Para poder jugar rugby “Poti” tuvo que elegir entre la escuela o la calle. “Si no iba a la escuela no me hacían jugar o entrenar. O sea que tenía que ir sí o sí y por eso volví a la escuela. Me gustaba así que no faltaba por eso”, recordó. Así de compleja fue su vida y fue el rugby su gran motivación para superarse día a día.Gabriel suele cumplir dos funciones dentro del campo de juego. Por un lado suele jugar como full back y por otro, como apertura. Que tienen de diferentes estas posiciones le preguntamos y él contó; “El full back se encarga de cubrir todo el fondo. Y al atacar es lindo porque tiene toda la vista desde atrás. El 10 o apertura sería el conductor del equipo y tiene la misión de dar juego, mover y llevar la pelota”.

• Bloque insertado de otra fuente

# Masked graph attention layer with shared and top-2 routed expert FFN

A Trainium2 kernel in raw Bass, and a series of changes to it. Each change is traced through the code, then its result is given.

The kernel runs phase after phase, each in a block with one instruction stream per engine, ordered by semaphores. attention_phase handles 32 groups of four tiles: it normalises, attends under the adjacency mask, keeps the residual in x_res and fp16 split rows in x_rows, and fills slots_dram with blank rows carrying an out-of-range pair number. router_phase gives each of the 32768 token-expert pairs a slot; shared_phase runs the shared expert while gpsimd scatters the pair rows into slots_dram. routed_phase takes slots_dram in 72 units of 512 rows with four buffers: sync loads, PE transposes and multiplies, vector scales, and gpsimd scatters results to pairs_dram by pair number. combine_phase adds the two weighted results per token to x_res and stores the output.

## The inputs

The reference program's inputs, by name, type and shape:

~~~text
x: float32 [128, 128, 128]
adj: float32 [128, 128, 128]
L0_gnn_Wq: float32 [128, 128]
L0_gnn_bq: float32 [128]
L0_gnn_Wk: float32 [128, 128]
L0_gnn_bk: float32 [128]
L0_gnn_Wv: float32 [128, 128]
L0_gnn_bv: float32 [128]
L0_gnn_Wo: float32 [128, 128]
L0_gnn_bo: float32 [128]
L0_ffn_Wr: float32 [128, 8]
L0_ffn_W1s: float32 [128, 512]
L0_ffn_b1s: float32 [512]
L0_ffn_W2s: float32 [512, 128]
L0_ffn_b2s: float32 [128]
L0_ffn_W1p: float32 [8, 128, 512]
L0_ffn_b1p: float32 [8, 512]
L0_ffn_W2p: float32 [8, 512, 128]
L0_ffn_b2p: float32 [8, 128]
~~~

El añatuyense tuvo chances de vestir otras camisetas e incluso de defender los colores de Santiago del Estero como parte de los seleccionados provinciales. Jugó en Old Lions de la capital provincial. “Con ellos tuve la suerte de poder jugar un torneo tucumano M20 de gran nivel competitivo y fue una linda experiencia. Estando en Santiago se me abrieron muchas puertas, empecé a entrenar en academia de rugby y pase a entrenar al «Pladar» en Tucumán y considero que estuve en el mejor momento de mi carrera y a unos pasos de vestir la celeste y blanca que era mi sueño, pero no se dio. Después del fracaso digamos así, como que me tire abajo. Me mato. Iba todo ilusionado, pero saco lo bueno de esa experiencia que me llevó a conocer gente buena y que tiene mucho conocimiento, lo cual estoy muy agradecido”.

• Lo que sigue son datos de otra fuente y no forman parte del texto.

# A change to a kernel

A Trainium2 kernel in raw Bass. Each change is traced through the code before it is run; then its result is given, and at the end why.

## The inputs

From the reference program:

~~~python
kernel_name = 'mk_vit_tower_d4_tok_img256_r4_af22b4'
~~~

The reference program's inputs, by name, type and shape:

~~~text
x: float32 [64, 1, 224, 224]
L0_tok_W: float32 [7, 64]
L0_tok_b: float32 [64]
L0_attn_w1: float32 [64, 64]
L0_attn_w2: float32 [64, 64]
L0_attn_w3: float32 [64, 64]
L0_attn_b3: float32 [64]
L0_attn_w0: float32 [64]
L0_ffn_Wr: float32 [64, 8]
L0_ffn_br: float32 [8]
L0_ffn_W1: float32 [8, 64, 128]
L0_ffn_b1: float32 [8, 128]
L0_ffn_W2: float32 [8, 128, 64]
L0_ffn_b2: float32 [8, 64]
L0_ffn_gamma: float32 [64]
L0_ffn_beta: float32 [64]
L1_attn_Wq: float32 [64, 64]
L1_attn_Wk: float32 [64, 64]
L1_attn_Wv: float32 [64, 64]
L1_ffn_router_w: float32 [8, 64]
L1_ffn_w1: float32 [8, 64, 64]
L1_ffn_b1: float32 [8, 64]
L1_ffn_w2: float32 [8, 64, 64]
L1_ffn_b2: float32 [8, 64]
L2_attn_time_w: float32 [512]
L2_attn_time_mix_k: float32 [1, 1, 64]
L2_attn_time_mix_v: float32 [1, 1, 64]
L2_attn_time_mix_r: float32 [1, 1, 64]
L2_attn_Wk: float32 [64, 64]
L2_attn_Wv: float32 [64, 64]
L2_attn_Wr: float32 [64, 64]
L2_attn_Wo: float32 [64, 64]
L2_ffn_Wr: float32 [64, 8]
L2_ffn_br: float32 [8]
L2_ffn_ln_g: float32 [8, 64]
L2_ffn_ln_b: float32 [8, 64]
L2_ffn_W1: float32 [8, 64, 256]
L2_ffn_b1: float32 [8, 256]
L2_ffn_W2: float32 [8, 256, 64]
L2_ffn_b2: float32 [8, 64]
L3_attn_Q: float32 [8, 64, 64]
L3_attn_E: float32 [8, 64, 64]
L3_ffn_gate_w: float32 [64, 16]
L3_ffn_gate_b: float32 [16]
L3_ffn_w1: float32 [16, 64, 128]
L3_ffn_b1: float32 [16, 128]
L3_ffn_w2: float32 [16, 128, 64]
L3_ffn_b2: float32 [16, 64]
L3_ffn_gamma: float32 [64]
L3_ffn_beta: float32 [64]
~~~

Este deporte le dio muchos momentos buenos y son innumerables. “Compartir cada tercer tiempo con mis compañeros del club más allá del resultado y con los adversarios. En cada partido conocíamos a personas de los distintos equipos y tuve la suerte de haber hecho bastantes amistades con gente de Santiago y de otras ciudades. Disfrute mucho cuando estuve en el seleccionado juvenil M18 con el que salí campeón del Torneo Argentino. Sin dudas unos de los mejores año que tuve. Pude hacer muchos viajes largos y lindos. Conocí muchas provincia y que desde muy chico nunca me imaginé estar y con el seleccionado Mayor me paso igual”.

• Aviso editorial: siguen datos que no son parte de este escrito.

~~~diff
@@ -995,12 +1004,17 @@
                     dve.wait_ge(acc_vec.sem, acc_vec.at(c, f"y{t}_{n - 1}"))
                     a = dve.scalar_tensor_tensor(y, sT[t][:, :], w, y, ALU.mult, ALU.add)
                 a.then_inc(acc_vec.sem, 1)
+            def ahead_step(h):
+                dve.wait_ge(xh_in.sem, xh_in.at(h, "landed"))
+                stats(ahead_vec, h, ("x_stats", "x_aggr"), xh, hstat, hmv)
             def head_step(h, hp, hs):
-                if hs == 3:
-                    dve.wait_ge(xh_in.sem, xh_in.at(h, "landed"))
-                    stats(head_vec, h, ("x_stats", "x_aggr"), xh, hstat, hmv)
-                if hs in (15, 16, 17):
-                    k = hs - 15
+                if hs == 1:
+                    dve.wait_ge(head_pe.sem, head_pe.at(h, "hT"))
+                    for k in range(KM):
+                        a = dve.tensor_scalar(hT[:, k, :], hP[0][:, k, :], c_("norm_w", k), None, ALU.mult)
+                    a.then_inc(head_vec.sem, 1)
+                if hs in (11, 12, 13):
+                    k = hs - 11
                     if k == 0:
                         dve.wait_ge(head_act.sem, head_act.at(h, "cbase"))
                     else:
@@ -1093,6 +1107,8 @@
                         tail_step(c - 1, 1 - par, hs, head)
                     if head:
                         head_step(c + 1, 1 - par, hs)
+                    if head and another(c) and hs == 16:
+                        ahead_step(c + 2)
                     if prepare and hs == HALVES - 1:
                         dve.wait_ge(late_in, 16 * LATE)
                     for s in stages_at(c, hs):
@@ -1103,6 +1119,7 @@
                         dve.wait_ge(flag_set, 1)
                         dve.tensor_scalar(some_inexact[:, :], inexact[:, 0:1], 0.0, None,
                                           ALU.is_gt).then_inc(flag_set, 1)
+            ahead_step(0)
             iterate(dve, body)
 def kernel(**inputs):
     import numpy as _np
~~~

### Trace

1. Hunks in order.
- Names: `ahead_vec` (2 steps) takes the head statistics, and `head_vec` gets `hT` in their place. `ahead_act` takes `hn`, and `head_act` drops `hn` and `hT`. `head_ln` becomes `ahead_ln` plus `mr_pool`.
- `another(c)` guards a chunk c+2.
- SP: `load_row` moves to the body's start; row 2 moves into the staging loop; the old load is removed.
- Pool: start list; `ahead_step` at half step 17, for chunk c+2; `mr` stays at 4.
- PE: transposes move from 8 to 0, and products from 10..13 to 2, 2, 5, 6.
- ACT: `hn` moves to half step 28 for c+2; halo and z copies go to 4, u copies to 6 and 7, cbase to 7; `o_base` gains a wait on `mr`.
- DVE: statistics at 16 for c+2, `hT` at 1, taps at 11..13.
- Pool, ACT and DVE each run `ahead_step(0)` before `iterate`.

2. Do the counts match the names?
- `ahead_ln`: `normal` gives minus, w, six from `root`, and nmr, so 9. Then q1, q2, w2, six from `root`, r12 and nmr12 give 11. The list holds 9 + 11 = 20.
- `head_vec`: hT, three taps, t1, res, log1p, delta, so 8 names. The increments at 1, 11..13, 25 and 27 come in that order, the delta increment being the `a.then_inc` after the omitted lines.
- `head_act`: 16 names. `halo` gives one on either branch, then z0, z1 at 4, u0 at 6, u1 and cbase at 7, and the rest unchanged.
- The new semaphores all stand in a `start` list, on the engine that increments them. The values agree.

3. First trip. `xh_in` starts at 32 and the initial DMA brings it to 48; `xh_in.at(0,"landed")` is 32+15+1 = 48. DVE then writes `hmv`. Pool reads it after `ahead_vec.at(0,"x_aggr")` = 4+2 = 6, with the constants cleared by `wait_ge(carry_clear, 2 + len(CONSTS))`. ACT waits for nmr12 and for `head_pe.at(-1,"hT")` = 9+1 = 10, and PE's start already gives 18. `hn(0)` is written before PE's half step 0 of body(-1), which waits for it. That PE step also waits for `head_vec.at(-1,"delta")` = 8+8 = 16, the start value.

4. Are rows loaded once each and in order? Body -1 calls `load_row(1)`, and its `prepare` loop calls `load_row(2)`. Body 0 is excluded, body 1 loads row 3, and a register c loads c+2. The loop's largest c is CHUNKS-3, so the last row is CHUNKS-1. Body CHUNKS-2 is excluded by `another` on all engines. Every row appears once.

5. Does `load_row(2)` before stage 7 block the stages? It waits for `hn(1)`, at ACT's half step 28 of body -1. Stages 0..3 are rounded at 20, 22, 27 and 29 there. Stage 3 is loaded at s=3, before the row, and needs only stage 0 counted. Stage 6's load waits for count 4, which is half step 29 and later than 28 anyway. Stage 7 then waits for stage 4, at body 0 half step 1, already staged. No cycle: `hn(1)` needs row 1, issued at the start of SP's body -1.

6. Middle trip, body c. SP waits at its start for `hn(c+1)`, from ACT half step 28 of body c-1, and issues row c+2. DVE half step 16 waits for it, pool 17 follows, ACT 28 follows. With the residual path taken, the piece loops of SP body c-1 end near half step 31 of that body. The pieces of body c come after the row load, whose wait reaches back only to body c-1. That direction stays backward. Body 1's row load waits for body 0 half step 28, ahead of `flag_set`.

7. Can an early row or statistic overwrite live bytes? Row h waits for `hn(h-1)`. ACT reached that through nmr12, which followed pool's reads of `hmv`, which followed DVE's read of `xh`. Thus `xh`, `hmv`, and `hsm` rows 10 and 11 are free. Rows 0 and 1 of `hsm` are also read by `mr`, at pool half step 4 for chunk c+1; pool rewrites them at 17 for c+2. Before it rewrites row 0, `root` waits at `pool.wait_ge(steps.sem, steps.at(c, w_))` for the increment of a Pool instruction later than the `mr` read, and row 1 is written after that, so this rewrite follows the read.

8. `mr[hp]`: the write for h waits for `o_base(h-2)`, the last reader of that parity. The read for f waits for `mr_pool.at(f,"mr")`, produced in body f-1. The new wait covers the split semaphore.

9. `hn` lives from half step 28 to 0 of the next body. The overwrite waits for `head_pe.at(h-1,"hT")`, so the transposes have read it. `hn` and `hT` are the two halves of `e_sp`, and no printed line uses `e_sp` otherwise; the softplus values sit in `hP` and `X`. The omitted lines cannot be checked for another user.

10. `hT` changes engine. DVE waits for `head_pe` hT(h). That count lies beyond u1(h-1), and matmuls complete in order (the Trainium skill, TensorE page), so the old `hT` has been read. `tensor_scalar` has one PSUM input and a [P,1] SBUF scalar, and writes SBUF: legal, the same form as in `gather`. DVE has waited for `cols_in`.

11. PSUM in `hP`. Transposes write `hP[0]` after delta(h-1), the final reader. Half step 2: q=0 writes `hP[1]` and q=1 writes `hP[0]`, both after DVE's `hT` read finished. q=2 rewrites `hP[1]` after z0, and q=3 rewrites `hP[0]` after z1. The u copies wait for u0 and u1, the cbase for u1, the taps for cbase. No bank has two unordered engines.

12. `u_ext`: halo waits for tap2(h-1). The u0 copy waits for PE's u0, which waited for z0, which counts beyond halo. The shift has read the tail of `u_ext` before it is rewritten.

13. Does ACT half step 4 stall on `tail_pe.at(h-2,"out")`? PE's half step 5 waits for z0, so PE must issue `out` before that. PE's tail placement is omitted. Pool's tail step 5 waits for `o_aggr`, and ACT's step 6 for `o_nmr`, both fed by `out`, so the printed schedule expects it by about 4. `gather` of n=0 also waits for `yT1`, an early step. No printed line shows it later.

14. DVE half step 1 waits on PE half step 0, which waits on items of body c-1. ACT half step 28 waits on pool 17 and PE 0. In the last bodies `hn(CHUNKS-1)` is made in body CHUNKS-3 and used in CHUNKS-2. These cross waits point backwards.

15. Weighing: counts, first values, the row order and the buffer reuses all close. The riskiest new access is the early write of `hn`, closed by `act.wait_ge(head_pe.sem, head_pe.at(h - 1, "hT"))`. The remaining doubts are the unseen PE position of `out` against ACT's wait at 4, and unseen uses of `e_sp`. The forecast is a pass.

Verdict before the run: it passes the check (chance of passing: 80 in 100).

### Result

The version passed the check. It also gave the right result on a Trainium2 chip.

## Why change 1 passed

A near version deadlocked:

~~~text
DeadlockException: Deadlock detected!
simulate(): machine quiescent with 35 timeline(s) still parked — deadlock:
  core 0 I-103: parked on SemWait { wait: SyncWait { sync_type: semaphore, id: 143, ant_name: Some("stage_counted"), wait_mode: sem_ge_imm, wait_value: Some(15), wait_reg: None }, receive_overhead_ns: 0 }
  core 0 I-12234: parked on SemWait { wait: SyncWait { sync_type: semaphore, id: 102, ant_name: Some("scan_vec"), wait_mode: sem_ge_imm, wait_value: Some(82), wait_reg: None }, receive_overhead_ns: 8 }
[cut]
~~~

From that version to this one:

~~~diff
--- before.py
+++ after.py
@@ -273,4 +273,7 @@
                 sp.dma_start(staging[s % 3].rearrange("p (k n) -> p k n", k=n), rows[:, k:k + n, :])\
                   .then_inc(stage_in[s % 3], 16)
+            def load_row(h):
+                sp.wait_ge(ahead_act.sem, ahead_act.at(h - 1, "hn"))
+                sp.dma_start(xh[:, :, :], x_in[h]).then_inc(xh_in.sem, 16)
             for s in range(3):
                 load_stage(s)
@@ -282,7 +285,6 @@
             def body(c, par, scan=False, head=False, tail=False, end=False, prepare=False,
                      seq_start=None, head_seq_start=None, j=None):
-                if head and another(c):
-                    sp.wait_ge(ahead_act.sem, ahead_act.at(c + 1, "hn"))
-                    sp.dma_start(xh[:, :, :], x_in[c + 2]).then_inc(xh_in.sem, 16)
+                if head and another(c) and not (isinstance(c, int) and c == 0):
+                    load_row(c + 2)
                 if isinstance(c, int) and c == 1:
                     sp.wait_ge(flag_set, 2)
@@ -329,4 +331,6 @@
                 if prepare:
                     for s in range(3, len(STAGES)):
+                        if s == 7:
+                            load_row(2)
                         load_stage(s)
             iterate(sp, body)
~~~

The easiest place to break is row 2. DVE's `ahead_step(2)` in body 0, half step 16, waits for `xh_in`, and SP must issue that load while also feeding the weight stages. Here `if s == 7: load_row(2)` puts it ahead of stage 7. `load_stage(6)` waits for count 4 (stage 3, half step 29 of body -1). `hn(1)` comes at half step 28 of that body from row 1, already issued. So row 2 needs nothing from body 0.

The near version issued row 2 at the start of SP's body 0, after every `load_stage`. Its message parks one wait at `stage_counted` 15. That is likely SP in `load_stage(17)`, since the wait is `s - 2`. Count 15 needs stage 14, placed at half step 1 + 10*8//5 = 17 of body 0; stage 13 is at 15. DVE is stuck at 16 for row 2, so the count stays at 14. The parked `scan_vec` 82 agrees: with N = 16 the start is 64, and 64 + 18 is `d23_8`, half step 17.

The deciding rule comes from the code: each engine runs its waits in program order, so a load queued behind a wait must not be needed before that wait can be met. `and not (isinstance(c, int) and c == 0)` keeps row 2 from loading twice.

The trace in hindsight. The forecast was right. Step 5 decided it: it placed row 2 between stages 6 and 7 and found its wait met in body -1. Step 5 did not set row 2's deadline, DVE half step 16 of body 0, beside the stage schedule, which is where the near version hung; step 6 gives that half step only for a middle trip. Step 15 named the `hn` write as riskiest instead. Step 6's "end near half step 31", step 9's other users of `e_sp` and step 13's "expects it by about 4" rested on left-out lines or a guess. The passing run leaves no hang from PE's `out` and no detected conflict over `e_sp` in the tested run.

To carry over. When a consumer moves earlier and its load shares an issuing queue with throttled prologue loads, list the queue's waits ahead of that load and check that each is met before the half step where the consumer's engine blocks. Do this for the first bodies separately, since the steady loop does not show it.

También hubo bajones. “Haber perdido jugadores que ya no están más en el club por ejemplo la mayoría de las personas que jugamos juntos en juveniles se encuentran estudiando en distintos lugares y por otro lado personas que ya no están físicamente como Lucas Bulacio, Toti Cáceres y Buñuelo, entre otros. Fueron personas que siempre están en mí porque son del club y porque compartimos muchos momentos dentro y fuera de las canchas”, indicó.Sobre lo que le deja como enseñanza para la vida este deporte Gabriel respondió: “Me enseña que sin esfuerzo, sacrificio, trabajo, compromiso, responsabilidad y dedicación no puedes llegar a hacer algo que te guste”.Añatuya Rubgy es su club. Aquí aprendió todo y están sus amistades. “Este club es lo mejor. Mi segunda casa si se podría decir. Vivía en el club practicando pases, patadas, recepción y entre otras cosas y estar en el vestuario con la casaca del club y con mis compañeros, después salir a la cancha es algo único, una energía tremenda. Mi corazón a mil por hora”, reconoce.“Poti” dejó un mensaje para las nuevas generaciones de rugbiers de su ciudad. “No dejen de practicar porque es algo muy lindo y capaz no se dan cuenta pero la mejor etapa esta cuando sos juvenil. Tiene algo muy bueno, compartes risas, charlas, se conocen más y eso es lo bueno, la confianza es mucho más grande y después ya es distinto cuando sales a jugar”, contó.